The board of directors at French utility EDF have voted to continue operations of the Fessenheim nuclear power plant that has received international pressure to close and was slated to do so as part of the French government's commitment to reduce the country's dependence on nuclear power.
EDF's board voted on Thursday to keep Fessenhiem running until it was ready to commission the Flamanville European Pressurized Reactor that is under construction in western France. The Fessenheim plant, meanwhile, is in eastern France, close to Switzerland and Germany and it includes the country's oldest two operating reactors, which has given rise to opponents who want the plant closed. The two reactors at Fessenheim were commissioned in 1977 and 1978, respectively.
But the plants have been certified safe by French authorities, complying with heightened, post-Fukushima Daiichi safety standards.

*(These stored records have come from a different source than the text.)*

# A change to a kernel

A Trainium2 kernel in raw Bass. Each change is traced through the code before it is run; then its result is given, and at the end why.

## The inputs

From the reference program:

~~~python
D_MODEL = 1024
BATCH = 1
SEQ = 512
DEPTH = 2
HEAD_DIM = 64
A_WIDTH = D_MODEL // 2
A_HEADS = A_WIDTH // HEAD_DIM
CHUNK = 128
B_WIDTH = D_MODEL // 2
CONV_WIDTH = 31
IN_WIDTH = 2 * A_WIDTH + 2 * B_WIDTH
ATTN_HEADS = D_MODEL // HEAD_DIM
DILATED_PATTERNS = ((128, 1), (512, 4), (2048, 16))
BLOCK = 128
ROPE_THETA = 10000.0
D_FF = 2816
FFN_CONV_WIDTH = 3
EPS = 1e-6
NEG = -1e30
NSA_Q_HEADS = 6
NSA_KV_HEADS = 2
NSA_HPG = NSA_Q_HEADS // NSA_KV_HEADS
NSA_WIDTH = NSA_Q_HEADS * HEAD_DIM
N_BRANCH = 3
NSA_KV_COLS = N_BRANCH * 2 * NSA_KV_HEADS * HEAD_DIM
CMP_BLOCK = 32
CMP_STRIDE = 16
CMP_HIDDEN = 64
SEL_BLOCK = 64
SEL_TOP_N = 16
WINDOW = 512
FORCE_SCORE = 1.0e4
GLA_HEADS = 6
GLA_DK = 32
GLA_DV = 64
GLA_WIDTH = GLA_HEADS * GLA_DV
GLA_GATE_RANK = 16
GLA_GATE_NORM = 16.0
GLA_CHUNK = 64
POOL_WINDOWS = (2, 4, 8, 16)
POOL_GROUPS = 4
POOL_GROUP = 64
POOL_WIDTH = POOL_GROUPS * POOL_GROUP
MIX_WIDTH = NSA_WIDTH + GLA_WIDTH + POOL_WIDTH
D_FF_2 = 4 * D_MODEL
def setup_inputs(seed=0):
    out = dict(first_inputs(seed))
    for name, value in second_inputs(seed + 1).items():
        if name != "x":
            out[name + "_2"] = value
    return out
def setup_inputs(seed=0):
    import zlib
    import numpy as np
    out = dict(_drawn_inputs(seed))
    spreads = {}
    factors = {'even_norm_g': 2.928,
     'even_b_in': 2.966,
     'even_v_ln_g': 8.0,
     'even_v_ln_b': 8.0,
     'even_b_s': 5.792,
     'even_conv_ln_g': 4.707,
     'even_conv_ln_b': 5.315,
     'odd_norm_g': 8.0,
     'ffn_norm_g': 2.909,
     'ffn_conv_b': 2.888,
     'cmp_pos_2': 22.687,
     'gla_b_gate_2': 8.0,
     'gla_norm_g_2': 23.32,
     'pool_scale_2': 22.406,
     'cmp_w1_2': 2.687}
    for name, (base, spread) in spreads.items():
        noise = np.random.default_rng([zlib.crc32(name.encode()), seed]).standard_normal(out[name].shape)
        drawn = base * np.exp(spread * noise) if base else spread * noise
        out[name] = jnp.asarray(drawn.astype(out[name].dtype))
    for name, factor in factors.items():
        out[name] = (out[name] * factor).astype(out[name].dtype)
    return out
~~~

French President Francois Hollande, however, said in 2012, as an election campaign pledge, that the plant would be closed before he left office, which is now just a month away. France generates about 75 percent of its electricity through nuclear power and the government's new policy calls for a reduction to 50 percent by 2025.
That reduction legally caps nuclear power capacity at 63.2 GWe, meaning EDF, which in January agreed in principle to close Fessenheim, is technically permitted to keep Fessenheim running until a new nuclear power plant is online to replace the power lost by taking Fessenheim off line.
Operating Flamanville EPR 3, in other words, would push nuclear power over the 63.2 GWe cap, so EDF would need to close down a plant to allow for the new unit. Presumably, EDF would close its oldest reactors.
“The decision of the board, taken in application of the law and respecting the company's social interest, enable's EDF, fully committed to the energy transition, to have the nuclear fleet necessary to fullfill its obligations to supply its customers,” said EDF Chairman and Chief Executive Officer Jean-Bernard Levy.
The board, meanwhile, instructed Levy to request a declaration from the government that would call for revoking the Fessensheim license, but to wait until within six months of the commissioning of the new reactor before doing so.